Pandemic

If pigs had wings, what would you catch? Swine flu. Boom boom.

What is this, Armageddon? Gomorrah II? The banks crash, the planes fall out of the sky, unemployment soars, there are no sunspots on the sun, and now there are newspapers with reports that up to 40% of the people in the country could catch swine flu. It’s like ordinary flu, but you get it from close contact with pigs, or just by spluttering when you have it. Sales of disinfectant will be set to soar. Someone had to do well out of the recession, and it looks as if it will be Dettol.

The trouble is, I have become a bit Oh Yes Really? about these kinds of reports. After all, the Y2K, aka The Millennium Bug, never transpired. Millions were made backing up data and making machines safe. But not a solitary case took place. So, 40%? Do they expect me to believe that? Will ham-eaters like myself be at extra risk, or will we be granted immunity? Will the price of bacon rise? Or are they telling porkies?

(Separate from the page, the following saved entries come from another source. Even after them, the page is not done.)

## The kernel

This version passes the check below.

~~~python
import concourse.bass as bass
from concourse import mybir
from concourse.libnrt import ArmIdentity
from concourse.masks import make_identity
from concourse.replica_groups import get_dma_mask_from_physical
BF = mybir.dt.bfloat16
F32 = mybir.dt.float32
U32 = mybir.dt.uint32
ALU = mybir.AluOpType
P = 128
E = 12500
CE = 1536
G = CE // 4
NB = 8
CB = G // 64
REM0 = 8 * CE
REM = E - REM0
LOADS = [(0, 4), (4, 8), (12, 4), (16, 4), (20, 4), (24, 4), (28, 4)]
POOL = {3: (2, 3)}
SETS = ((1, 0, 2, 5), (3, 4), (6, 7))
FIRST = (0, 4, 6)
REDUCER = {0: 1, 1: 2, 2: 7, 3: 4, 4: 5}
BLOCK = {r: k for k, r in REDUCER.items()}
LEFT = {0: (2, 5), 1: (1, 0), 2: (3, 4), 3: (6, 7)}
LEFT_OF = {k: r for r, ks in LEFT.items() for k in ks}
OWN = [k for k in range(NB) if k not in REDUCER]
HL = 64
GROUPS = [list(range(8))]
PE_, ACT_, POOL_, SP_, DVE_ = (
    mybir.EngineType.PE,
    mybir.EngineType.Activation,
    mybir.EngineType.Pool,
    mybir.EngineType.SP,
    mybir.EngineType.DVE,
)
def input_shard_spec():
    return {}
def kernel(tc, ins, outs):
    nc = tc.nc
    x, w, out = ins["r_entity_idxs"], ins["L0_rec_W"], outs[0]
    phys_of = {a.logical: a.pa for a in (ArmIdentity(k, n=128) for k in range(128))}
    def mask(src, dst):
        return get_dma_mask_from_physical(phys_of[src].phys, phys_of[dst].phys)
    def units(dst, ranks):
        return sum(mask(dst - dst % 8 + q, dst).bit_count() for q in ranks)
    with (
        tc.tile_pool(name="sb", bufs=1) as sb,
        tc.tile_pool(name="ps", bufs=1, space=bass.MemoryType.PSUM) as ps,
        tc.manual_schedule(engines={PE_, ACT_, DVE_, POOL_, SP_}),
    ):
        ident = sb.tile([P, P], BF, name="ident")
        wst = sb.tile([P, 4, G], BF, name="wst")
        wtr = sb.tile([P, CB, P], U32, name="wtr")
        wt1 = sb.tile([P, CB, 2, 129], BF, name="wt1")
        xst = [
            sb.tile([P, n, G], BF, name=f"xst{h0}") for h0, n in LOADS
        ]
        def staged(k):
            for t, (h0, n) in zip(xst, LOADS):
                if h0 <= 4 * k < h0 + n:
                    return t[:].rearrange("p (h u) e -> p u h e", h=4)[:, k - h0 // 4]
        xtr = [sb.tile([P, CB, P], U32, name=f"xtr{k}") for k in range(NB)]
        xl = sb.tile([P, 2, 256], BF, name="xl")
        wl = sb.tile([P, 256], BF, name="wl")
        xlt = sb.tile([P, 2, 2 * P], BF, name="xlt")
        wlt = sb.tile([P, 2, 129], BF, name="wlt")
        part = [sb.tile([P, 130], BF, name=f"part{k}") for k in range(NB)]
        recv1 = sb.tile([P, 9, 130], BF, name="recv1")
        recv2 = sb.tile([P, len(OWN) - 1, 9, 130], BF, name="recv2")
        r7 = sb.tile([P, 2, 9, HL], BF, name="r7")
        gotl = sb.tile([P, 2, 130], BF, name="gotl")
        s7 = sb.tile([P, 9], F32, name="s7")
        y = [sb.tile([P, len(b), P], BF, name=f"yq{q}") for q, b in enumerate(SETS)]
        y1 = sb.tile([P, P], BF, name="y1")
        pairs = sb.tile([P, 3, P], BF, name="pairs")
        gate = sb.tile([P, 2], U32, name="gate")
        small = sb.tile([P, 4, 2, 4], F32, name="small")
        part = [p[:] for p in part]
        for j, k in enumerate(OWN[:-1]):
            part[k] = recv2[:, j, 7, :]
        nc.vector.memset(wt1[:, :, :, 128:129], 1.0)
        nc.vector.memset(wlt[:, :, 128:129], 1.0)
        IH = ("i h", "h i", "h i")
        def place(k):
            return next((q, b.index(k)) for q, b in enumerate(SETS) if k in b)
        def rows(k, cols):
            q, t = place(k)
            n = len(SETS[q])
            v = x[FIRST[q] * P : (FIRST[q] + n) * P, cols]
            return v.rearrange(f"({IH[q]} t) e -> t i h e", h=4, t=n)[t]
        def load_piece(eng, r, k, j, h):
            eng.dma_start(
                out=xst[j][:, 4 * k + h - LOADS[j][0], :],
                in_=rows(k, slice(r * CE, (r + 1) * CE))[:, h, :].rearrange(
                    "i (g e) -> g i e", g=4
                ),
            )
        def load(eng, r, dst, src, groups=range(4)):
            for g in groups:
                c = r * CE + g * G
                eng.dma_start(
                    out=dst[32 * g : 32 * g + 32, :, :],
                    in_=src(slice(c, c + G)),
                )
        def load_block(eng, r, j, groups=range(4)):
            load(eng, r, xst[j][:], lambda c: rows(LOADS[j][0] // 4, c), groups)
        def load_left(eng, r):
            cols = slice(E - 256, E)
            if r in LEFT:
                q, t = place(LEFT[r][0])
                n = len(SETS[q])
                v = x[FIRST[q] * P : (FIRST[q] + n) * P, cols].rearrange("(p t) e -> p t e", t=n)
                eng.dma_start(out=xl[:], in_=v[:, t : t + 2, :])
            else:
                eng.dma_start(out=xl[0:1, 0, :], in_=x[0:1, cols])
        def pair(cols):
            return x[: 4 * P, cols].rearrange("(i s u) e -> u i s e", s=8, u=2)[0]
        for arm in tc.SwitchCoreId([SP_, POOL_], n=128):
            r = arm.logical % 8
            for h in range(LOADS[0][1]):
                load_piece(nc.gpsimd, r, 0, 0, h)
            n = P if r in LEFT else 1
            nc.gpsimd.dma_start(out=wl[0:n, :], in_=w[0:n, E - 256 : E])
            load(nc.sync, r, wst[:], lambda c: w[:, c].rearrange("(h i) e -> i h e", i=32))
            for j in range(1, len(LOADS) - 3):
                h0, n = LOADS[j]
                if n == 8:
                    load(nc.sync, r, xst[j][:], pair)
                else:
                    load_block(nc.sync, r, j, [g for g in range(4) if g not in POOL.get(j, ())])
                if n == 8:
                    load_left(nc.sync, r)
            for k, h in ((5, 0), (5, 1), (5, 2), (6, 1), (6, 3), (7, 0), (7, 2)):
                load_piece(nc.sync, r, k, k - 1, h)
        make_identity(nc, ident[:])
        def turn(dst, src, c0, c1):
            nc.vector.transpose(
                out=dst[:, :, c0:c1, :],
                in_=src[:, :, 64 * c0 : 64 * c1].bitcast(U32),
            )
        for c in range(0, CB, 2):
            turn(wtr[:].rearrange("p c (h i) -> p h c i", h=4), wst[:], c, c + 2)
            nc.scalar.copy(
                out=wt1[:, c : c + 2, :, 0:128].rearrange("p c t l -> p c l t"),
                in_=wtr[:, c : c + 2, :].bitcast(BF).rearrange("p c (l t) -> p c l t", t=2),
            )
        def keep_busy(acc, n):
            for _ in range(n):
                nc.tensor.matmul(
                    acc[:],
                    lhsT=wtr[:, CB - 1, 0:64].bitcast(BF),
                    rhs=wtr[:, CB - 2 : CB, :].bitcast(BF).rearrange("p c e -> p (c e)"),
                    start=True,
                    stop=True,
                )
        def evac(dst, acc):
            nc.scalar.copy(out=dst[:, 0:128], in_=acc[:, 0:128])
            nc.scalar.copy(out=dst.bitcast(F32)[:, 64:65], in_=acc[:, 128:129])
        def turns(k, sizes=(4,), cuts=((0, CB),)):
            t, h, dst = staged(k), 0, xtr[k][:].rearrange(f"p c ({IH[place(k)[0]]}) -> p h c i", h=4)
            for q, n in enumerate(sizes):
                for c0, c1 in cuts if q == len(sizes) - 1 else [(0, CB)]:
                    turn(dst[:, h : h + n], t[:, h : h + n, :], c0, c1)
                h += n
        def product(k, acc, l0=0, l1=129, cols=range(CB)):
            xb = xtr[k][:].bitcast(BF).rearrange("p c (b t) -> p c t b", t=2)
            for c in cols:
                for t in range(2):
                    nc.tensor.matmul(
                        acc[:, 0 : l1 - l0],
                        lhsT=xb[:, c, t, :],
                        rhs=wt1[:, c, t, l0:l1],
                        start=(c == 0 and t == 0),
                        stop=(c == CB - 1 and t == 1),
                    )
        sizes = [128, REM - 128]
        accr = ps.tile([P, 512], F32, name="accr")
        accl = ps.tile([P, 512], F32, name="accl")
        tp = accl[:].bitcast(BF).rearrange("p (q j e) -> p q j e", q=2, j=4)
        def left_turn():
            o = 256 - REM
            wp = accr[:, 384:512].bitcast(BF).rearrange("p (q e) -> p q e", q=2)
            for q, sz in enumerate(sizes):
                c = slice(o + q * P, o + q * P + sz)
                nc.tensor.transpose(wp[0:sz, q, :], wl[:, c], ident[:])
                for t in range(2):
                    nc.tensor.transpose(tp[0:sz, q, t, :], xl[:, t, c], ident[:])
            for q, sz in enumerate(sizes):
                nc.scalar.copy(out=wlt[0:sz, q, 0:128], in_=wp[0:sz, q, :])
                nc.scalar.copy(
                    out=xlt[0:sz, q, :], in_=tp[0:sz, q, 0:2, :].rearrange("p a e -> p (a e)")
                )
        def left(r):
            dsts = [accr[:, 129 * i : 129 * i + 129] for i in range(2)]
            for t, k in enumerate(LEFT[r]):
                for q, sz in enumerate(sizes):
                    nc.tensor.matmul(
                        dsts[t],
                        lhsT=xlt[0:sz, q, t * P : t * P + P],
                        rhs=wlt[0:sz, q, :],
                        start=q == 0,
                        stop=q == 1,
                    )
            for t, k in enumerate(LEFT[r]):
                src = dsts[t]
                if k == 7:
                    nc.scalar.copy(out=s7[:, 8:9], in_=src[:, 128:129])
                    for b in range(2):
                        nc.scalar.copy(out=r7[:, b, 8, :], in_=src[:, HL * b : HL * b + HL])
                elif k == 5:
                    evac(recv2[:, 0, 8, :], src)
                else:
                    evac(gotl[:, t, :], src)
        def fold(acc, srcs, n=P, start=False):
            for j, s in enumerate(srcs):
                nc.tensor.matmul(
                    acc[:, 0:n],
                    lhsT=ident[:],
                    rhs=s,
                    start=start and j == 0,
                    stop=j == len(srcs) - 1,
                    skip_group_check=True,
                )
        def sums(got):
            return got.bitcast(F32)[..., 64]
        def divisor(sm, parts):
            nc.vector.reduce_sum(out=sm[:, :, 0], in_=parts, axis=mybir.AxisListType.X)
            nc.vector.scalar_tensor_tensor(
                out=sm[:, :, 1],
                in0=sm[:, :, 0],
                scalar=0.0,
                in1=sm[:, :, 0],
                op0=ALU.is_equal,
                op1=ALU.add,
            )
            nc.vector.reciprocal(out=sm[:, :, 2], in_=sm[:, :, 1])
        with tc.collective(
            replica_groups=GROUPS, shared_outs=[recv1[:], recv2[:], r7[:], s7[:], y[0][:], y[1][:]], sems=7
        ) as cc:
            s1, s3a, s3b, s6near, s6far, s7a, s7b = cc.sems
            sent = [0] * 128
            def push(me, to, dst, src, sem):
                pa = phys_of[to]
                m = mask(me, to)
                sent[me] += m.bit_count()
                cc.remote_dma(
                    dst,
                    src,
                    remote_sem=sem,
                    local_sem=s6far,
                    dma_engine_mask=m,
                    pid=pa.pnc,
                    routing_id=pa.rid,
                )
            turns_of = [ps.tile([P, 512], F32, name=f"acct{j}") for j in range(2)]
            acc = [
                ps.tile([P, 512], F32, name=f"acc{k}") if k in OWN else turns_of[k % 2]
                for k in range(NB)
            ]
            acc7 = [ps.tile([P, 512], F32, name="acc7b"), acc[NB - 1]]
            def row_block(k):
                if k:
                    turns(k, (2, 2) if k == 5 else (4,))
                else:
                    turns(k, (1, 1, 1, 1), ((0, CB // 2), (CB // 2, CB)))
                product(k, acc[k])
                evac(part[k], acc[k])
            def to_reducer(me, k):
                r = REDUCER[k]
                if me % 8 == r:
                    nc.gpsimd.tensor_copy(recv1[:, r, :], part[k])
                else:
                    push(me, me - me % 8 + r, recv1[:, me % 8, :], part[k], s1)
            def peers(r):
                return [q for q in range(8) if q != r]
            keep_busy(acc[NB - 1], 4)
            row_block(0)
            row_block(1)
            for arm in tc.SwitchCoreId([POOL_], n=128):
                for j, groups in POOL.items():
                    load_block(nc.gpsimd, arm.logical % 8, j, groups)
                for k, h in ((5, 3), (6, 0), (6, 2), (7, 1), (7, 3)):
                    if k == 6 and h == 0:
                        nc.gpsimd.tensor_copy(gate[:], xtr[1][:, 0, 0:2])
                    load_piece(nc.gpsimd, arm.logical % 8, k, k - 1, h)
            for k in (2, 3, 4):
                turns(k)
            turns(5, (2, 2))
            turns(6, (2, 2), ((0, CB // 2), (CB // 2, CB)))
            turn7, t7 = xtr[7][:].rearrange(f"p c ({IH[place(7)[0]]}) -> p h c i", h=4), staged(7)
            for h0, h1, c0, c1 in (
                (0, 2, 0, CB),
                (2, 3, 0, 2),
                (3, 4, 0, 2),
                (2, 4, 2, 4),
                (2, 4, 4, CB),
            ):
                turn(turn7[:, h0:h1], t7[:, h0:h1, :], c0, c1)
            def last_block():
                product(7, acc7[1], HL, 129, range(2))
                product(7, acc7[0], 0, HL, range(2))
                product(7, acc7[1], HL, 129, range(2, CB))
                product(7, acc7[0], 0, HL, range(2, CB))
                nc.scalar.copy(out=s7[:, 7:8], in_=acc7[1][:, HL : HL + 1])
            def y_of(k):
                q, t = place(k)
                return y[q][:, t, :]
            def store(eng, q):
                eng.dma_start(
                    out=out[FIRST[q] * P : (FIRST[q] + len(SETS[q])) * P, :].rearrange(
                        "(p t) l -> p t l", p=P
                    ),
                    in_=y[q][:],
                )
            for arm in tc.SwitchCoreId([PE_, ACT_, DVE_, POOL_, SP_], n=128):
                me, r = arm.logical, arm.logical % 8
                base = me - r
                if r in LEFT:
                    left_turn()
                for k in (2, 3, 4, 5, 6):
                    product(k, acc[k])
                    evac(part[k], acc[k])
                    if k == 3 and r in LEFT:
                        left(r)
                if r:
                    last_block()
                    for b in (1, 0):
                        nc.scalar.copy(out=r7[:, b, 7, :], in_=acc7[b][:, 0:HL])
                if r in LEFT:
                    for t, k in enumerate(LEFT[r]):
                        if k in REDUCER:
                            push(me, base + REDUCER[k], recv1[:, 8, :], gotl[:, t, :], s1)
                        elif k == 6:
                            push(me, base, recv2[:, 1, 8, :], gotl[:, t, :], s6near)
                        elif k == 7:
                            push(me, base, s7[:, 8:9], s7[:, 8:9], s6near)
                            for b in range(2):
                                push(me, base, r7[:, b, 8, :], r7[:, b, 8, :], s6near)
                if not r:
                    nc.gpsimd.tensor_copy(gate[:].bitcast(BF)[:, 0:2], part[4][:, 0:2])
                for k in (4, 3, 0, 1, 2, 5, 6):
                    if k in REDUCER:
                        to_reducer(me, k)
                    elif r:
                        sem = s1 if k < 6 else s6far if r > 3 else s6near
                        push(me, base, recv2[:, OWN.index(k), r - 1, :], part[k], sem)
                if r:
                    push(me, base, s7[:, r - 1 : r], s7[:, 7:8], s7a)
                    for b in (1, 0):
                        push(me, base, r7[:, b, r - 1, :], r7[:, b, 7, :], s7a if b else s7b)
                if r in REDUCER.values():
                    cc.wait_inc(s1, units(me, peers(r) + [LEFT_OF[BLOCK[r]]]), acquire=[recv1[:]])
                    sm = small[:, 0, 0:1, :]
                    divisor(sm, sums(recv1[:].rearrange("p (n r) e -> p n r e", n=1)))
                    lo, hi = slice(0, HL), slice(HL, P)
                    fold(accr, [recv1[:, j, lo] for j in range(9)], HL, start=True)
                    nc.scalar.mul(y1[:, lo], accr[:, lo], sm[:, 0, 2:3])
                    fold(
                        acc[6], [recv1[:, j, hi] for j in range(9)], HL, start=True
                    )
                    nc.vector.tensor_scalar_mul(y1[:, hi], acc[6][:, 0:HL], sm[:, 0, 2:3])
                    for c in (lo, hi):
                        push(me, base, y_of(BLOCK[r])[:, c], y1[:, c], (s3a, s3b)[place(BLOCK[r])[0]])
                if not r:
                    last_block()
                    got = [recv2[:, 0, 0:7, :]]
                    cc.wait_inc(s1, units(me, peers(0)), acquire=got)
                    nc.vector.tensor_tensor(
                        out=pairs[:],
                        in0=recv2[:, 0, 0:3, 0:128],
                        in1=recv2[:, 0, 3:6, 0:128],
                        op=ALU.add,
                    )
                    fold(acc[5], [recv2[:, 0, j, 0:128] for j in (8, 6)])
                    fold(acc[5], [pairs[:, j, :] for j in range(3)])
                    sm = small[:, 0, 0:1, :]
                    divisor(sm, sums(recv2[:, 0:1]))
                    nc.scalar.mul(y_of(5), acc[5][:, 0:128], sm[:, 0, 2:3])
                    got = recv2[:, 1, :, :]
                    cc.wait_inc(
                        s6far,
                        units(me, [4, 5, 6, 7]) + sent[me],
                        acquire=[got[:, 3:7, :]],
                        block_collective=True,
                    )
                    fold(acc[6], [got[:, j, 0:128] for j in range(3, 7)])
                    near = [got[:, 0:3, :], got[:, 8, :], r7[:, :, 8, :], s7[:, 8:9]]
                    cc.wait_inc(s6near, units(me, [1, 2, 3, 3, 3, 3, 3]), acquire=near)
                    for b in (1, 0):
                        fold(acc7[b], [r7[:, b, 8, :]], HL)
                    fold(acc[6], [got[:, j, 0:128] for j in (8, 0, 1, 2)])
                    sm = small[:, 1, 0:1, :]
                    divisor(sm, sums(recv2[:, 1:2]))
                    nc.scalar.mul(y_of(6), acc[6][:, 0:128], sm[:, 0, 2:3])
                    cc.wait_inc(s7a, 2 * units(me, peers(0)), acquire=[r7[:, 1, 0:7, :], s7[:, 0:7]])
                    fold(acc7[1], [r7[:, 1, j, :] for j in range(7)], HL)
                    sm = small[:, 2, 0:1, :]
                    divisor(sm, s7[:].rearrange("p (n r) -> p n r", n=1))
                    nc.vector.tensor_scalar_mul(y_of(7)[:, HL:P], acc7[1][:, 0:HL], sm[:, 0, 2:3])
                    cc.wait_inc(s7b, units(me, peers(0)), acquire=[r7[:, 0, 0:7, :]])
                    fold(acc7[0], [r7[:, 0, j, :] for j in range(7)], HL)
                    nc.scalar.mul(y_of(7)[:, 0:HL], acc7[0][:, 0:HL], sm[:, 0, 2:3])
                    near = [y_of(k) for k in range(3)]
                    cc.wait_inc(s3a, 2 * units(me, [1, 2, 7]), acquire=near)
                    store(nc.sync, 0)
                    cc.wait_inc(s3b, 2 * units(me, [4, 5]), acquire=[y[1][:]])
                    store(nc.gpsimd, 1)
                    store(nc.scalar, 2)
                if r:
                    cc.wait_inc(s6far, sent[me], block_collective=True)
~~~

Headlines are a bit inclined to carry panic (a bit like swine flu, really, they’re contagious). Some rare breeds of cattle, not unlike the long-extinct aurochs, were introduced into Devon last week. They were descended from species bred by the Third Reich, so of course, they were billed as ‘Hitler’s Cows’ (a bit stupid, since, unless it is a rural myth, he was a vegetarian), and even as ‘Nazi Cows’, as if they might terrorise the county with cruel Gestapo tactics and a penchant for invading nearby fields.

A Devonian 'auroch'

A Devonian 'auroch'

Still, swine flu has got some people going. What’s happening in Jerusalem? ‘Deputy Health Minister Yakov Litzman said the reference to pigs is offensive to both religions and “we should call this Mexican flu and not swine flu,” he told a news conference at a hospital in central Israel.’ So, being offensive to Mexicans is all right, then? And this from the country which recently invested a sow’s ransom in dropping bombs on Gaza!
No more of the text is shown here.